SEOUL — The dramatic defeat of the long-ruling Grand National Party in legislative elections last week should not mean major changes in South Korea’s troop deployment in Iraq or its support for the U.S. approach to North Korea, analysts say.
The liberal Uri party, which backs President Roh Moo-hyun, more than tripled its representation to capture 152 seats in the 299-seat National Assembly, while the conservative Grand National Party (GNP) — the majority party for four decades — was reduced to 121 seats.
But on many fundamental issues, the two parties are drawing closer to one another, said Yonsei University political-science professor Lee Jung-Hoon.
“What we have seen is the right moving slightly left and the left moving slightly right,” he said.
Uri leaders repeatedly have said the nation must keep its promises to the international community regarding its dispatch of troops to Iraq — although it insists that South Korean troops must be engaged in reconstruction, not combat.
As South Korea’s de facto ruling party, Uri also backed the U.S. position at the six-party nuclear talks in Beijing in February, calling for the complete, irreversible and verifiable dismantling of the North’s nuclear weapons.
GNP leader Park Geun-hye, meanwhile, has called for a more flexible approach toward the North, suggesting a softening of the party’s previously hawkish stance, and has said she is willing to compromise with Uri in the assembly — a major break from the fierce partisan struggles of the recent past.
Although a relocation of some of the 37,000 U.S. troops on the peninsula is planned, there are no calls for them to quit the scene completely from within either the ruling camp or the main opposition.

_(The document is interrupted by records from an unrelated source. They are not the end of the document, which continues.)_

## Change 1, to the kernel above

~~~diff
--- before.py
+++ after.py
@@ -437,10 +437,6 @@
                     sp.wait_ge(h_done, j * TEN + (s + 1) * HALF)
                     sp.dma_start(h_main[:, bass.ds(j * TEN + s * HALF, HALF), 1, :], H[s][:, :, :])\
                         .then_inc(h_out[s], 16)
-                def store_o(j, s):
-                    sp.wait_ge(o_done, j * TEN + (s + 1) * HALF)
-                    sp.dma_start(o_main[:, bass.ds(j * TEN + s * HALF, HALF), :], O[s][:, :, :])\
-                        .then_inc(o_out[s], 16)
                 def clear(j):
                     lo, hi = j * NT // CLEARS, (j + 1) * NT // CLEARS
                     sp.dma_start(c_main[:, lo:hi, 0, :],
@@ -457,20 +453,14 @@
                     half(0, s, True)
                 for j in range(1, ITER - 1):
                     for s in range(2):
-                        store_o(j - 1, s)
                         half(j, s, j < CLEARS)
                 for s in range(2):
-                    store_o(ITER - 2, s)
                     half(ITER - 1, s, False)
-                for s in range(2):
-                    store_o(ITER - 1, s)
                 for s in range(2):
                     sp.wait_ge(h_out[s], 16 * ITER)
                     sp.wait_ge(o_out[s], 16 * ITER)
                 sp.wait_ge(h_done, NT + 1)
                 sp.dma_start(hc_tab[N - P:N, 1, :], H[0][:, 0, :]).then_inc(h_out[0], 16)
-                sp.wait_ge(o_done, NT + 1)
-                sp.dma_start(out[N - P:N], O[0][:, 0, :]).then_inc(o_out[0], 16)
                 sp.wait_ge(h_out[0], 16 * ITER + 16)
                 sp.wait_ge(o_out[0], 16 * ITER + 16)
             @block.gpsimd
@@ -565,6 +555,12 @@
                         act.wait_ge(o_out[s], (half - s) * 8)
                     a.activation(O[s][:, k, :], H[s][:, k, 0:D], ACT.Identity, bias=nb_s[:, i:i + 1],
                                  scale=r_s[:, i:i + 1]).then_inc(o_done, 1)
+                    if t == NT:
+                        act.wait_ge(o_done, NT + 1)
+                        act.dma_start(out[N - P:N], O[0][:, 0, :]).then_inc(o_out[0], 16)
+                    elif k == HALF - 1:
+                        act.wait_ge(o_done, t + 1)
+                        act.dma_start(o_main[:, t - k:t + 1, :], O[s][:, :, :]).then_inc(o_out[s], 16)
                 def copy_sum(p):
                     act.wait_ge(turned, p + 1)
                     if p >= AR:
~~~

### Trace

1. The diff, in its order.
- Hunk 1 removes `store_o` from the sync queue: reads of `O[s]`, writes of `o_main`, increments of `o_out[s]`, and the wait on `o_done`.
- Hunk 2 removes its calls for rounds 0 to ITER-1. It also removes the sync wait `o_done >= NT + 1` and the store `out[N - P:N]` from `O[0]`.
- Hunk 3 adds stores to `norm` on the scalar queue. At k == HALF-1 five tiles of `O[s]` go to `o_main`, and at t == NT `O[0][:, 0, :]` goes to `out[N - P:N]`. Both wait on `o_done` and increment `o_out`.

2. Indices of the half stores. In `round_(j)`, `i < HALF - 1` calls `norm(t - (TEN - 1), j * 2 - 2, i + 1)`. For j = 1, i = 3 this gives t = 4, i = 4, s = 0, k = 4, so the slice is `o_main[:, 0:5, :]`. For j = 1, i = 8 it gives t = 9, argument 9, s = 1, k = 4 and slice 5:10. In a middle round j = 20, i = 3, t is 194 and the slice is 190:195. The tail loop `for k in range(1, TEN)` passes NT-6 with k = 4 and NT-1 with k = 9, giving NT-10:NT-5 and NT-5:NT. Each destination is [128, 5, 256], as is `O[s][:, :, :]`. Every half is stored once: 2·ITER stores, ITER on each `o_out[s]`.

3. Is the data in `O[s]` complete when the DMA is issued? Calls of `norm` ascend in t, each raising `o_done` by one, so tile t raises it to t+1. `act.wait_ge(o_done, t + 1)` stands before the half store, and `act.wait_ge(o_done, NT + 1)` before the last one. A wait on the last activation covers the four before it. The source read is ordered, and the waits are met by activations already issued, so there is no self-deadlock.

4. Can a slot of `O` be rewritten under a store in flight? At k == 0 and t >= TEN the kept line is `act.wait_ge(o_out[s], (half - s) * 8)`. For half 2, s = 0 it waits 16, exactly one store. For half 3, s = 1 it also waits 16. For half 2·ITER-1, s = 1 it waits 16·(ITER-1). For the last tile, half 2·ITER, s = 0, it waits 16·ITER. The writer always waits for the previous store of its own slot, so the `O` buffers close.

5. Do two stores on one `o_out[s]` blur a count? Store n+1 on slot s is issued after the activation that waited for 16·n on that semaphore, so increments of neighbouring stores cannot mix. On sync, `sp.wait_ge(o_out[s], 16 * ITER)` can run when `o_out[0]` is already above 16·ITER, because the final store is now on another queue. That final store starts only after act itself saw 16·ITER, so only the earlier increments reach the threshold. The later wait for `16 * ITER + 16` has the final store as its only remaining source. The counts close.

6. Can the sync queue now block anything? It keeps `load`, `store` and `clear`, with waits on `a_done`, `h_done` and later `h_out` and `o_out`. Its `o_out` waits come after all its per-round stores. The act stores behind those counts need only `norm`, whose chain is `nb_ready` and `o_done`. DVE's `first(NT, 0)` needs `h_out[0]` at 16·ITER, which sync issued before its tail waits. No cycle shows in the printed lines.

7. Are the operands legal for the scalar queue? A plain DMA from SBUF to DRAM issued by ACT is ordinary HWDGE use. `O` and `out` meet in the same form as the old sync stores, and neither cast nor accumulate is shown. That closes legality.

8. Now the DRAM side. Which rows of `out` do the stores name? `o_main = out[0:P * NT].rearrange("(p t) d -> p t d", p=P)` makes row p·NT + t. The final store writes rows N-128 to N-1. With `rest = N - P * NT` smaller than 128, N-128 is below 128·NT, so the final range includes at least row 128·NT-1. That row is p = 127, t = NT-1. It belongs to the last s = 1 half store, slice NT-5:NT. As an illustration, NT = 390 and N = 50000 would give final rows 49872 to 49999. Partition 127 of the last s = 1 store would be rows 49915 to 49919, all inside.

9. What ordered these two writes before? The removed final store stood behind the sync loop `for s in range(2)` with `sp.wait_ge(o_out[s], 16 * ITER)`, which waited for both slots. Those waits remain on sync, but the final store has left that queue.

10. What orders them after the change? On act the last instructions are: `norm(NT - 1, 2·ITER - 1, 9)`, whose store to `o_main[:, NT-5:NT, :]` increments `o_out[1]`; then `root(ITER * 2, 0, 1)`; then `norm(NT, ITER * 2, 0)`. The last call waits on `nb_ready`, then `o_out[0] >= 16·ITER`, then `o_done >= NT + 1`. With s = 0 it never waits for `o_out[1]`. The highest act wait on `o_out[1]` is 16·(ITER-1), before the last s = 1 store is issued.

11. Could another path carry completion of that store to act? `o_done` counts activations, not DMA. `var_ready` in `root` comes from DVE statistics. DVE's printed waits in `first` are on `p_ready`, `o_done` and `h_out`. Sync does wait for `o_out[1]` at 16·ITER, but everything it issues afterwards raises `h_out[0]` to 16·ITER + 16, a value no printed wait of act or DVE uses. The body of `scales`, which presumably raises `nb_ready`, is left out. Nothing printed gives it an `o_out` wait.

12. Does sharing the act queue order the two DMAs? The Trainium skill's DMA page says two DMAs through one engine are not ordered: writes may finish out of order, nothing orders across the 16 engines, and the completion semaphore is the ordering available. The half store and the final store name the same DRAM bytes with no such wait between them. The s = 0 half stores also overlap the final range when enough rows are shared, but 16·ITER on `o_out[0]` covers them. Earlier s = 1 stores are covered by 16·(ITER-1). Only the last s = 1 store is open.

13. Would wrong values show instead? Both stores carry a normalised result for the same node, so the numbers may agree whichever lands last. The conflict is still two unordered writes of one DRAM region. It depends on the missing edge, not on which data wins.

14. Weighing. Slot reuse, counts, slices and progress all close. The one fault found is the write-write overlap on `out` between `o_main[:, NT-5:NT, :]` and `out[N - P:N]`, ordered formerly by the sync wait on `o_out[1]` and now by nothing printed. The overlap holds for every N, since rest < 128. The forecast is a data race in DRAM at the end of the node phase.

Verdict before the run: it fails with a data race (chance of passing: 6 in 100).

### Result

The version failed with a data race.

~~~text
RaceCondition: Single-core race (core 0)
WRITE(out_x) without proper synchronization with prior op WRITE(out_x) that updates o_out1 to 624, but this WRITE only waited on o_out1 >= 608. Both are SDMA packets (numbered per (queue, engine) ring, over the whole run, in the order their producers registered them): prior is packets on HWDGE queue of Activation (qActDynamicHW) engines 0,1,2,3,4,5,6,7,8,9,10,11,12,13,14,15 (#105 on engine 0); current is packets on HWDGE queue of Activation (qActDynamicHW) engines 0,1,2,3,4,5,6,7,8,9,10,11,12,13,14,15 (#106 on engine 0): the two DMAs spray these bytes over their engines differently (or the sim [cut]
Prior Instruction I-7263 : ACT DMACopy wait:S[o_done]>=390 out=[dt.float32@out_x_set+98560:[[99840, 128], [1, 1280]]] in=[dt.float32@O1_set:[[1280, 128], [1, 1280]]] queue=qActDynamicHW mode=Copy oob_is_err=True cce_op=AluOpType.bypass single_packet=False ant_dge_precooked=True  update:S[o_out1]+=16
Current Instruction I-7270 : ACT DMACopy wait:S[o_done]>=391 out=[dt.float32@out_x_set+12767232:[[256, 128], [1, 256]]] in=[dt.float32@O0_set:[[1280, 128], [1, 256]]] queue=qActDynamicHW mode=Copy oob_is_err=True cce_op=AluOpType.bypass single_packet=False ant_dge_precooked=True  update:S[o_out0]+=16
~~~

The Uri party’s electoral success is being attributed mainly to a voter backlash against the recent impeachment of Mr. Roh, which passed with strong support from the GNP. The main sponsor of the impeachment, the Millennium Democratic Party, almost was annihilated at the polls, dropping from 62 seats to nine.
Uri Party leader Chung Dong-young called Friday for a lifting of the impeachment process, which could drag on for another five months. But Mrs. Park of the GNP refused to countenance an overturning of the bill, and it is uncertain whether there are constitutional grounds to do so.
Uri’s request implies that it fears that Mr. Roh still could be unseated by the Constitutional Court, which must issue a ruling on the case. Such an outcome would mean a new presidential election.
As it stands, South Korea’s executive and legislative branches are now in accord, which analysts call a plus for political stability. Bills that had been held up by assembly squabbling should be passed.